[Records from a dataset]

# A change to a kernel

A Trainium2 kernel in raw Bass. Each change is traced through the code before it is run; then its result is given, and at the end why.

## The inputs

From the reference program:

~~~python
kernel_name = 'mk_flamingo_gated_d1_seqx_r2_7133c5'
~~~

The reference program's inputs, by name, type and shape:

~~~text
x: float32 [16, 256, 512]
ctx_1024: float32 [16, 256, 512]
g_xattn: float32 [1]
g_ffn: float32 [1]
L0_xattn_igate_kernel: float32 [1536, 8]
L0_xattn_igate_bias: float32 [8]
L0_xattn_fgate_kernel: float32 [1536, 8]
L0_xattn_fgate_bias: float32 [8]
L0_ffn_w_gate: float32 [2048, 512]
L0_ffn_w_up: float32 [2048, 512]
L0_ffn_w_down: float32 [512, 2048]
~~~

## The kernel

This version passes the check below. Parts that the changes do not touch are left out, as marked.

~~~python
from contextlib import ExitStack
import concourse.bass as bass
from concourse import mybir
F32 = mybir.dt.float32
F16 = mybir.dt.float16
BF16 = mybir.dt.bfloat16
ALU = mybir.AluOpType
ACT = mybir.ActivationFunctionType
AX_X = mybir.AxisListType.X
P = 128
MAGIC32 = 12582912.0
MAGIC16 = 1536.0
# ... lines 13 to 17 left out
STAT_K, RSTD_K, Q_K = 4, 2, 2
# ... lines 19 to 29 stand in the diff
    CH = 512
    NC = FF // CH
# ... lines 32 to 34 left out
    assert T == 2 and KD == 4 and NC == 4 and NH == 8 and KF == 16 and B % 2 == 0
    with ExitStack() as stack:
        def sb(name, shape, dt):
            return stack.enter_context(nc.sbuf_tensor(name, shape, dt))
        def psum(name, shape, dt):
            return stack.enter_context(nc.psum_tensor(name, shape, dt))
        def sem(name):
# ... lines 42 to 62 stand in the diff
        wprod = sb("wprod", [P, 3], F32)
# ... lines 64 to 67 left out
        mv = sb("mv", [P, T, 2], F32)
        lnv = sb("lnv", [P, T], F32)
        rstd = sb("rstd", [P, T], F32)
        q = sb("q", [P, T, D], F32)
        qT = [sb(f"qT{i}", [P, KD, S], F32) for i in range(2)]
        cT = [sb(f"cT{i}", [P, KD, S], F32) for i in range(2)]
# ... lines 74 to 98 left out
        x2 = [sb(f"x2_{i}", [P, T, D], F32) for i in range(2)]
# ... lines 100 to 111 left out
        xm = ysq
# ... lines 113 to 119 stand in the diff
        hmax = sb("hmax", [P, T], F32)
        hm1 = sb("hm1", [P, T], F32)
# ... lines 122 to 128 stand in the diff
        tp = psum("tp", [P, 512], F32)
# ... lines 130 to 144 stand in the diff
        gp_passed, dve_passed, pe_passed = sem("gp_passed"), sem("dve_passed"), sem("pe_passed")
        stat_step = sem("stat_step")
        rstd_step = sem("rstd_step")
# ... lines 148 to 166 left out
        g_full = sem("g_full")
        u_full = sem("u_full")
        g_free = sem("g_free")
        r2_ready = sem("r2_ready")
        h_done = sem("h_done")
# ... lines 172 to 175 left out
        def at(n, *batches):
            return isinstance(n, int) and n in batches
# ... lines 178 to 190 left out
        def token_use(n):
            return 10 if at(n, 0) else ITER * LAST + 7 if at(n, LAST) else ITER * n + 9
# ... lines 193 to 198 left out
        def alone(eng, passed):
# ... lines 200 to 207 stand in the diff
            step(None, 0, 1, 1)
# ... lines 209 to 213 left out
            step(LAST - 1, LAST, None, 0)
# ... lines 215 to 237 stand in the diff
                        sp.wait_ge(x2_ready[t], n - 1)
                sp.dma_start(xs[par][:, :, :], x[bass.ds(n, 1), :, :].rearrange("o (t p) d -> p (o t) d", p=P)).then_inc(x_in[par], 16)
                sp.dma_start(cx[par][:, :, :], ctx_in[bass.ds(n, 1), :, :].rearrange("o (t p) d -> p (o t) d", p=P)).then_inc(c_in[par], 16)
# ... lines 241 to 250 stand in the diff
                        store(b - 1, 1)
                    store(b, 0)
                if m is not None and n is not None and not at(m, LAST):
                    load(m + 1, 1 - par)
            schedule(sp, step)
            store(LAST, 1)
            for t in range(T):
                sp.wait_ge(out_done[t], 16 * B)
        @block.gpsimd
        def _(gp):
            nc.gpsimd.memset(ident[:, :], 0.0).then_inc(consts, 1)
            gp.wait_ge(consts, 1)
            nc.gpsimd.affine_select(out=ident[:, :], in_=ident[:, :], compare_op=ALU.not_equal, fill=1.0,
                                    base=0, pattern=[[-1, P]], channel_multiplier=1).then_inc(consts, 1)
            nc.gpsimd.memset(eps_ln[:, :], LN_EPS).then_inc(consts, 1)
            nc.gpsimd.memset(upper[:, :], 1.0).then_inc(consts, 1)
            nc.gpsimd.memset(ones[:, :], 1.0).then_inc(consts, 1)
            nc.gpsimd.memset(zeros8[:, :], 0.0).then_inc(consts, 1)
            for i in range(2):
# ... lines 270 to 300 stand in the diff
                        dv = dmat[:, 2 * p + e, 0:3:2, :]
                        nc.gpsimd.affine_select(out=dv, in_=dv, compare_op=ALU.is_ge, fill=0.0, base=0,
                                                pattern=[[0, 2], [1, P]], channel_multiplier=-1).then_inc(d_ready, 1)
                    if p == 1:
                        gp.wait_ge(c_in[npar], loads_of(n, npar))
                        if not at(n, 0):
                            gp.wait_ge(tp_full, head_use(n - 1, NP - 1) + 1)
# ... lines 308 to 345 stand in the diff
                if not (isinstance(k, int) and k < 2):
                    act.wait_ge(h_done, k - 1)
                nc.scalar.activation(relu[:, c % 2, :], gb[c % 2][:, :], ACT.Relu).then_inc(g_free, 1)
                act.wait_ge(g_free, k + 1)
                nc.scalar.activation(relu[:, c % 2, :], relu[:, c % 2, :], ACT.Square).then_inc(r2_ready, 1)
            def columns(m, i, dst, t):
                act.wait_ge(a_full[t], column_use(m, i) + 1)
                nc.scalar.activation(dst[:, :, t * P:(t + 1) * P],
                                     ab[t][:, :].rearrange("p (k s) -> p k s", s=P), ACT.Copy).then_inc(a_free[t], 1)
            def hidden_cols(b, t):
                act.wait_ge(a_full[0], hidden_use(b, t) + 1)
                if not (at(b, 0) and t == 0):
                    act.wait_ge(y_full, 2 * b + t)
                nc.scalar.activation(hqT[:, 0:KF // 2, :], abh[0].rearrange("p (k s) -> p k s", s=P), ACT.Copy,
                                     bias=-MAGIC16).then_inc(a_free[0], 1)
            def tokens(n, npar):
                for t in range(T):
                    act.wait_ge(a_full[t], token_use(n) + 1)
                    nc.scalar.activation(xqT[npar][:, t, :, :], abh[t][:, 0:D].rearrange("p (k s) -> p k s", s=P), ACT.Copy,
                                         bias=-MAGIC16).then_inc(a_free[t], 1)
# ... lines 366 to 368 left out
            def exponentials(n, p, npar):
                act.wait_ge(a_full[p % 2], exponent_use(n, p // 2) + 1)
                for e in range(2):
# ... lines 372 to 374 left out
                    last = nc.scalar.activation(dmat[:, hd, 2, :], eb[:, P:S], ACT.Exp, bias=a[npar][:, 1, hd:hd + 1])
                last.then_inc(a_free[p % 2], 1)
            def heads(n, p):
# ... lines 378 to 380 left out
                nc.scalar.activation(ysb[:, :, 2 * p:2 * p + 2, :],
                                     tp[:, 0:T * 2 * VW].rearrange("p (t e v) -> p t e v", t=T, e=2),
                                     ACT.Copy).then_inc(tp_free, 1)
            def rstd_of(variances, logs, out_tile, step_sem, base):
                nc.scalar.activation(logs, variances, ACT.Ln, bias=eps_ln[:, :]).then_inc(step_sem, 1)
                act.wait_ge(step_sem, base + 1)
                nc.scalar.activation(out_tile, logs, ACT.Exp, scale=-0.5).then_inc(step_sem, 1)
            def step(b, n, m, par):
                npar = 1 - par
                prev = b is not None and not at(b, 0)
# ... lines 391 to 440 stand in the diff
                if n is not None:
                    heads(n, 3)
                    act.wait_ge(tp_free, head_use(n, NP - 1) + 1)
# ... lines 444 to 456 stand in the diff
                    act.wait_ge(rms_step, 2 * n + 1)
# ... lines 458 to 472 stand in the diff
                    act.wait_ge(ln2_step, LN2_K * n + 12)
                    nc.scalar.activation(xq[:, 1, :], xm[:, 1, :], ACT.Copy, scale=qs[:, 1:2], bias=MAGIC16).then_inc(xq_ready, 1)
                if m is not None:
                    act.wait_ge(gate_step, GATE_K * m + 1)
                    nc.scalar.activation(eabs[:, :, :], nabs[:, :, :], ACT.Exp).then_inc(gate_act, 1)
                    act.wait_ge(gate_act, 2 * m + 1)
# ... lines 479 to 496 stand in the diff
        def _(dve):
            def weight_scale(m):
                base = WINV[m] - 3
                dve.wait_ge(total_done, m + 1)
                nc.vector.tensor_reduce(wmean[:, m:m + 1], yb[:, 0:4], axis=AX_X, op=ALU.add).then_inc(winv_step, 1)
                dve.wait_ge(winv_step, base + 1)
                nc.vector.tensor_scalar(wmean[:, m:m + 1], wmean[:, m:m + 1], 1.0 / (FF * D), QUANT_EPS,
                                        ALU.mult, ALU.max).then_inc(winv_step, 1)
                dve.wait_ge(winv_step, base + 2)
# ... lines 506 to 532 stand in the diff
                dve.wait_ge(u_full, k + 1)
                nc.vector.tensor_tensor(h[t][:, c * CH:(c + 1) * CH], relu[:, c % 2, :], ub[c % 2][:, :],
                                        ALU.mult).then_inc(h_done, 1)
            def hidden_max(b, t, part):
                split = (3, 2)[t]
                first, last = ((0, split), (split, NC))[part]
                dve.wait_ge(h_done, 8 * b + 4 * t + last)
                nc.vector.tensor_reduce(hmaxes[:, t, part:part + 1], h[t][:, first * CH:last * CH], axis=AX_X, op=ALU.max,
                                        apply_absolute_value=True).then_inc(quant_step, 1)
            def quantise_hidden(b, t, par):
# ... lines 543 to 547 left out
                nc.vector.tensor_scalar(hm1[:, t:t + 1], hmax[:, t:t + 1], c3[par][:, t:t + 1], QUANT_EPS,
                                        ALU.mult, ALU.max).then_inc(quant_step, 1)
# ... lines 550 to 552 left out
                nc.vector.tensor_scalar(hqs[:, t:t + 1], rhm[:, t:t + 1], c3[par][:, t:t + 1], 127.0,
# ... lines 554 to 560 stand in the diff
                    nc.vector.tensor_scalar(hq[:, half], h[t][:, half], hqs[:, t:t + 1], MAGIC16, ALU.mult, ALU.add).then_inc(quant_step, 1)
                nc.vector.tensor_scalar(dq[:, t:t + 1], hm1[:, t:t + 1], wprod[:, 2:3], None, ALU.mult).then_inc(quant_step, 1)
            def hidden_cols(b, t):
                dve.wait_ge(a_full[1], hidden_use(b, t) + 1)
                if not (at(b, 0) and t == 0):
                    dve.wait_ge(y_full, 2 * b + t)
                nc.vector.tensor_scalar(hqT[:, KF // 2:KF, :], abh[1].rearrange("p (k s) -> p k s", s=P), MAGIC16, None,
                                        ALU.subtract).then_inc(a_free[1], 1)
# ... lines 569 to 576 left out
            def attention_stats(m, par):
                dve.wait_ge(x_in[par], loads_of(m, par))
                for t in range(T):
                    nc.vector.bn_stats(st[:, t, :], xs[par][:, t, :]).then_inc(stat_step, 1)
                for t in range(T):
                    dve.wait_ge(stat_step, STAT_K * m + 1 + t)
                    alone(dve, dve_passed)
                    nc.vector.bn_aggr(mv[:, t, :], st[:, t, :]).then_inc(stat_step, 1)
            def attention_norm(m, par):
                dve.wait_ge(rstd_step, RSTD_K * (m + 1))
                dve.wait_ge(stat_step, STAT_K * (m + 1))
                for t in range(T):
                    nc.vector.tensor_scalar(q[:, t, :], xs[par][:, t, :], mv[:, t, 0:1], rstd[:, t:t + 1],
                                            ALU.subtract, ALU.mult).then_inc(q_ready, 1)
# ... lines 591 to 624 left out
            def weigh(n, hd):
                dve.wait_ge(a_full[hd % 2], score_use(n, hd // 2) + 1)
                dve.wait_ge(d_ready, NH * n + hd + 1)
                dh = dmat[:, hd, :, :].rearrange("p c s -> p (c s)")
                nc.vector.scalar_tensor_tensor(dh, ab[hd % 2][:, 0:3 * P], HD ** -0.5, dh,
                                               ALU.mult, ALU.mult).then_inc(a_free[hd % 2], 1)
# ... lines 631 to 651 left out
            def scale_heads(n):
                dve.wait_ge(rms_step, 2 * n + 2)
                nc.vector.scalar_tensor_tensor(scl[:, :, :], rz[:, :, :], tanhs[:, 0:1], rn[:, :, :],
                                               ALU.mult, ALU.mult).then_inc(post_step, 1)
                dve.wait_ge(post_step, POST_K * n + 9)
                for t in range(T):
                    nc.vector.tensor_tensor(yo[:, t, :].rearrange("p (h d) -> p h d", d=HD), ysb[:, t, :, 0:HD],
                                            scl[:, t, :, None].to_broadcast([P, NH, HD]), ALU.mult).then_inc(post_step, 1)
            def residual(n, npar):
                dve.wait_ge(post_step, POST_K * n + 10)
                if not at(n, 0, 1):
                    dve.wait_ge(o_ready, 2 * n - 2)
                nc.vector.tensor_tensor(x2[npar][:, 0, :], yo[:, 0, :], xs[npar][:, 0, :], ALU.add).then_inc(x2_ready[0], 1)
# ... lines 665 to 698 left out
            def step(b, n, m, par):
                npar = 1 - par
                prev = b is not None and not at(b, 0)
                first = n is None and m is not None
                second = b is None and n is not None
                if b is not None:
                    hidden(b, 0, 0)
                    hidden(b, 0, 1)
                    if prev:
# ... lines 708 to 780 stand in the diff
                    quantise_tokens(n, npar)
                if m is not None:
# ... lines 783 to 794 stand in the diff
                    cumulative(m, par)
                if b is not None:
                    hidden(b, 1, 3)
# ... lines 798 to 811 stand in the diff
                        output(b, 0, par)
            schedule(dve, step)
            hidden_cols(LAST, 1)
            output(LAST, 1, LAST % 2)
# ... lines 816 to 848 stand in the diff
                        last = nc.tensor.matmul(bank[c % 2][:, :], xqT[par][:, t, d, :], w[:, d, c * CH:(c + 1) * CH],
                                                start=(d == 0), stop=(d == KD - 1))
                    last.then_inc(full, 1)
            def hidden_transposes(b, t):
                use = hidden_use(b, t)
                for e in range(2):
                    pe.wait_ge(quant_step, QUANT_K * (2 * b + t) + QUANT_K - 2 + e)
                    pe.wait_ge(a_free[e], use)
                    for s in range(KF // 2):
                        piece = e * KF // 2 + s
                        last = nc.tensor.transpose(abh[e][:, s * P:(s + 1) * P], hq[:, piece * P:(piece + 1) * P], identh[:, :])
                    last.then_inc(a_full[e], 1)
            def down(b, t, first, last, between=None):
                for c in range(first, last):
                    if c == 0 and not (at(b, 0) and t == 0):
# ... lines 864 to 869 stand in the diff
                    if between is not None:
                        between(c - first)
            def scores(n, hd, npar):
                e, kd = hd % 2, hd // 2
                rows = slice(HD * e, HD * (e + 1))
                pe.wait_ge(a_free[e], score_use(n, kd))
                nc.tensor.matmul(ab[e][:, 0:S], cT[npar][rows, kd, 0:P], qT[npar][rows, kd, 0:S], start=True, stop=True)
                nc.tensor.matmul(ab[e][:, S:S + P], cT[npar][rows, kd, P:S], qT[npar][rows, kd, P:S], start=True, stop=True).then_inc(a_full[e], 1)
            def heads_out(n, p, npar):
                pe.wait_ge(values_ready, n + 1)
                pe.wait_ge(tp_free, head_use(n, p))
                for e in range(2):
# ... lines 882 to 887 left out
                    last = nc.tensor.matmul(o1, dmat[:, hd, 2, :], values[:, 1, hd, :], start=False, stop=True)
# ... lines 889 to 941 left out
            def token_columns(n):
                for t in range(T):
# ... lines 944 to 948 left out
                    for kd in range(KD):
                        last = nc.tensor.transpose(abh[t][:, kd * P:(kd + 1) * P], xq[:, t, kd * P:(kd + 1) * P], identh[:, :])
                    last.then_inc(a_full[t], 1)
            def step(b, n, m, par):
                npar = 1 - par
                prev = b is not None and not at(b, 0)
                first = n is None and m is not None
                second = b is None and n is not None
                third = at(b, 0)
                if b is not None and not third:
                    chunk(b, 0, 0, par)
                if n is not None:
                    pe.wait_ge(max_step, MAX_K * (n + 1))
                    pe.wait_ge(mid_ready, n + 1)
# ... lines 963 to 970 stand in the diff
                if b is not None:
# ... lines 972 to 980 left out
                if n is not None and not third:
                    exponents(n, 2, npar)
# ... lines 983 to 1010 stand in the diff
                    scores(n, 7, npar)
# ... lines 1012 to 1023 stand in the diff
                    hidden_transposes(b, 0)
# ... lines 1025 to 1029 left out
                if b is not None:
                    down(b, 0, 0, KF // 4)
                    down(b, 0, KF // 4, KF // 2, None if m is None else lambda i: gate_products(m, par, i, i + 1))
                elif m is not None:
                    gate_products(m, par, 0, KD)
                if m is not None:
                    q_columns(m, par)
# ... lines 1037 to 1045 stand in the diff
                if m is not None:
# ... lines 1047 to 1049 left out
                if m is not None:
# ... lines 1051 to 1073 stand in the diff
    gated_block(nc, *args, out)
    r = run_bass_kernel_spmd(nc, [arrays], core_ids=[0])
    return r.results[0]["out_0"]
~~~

### [Directions]
Output the lines of the records above exactly as they appear, from the line containing "load(m + 1, 1 - par)" through the line containing "gp.wait_ge(consts, 1)".

### [Result of the task]
                    load(m + 1, 1 - par)
            schedule(sp, step)
            store(LAST, 1)
            for t in range(T):
                sp.wait_ge(out_done[t], 16 * B)
        @block.gpsimd
        def _(gp):
            nc.gpsimd.memset(ident[:, :], 0.0).then_inc(consts, 1)
            gp.wait_ge(consts, 1)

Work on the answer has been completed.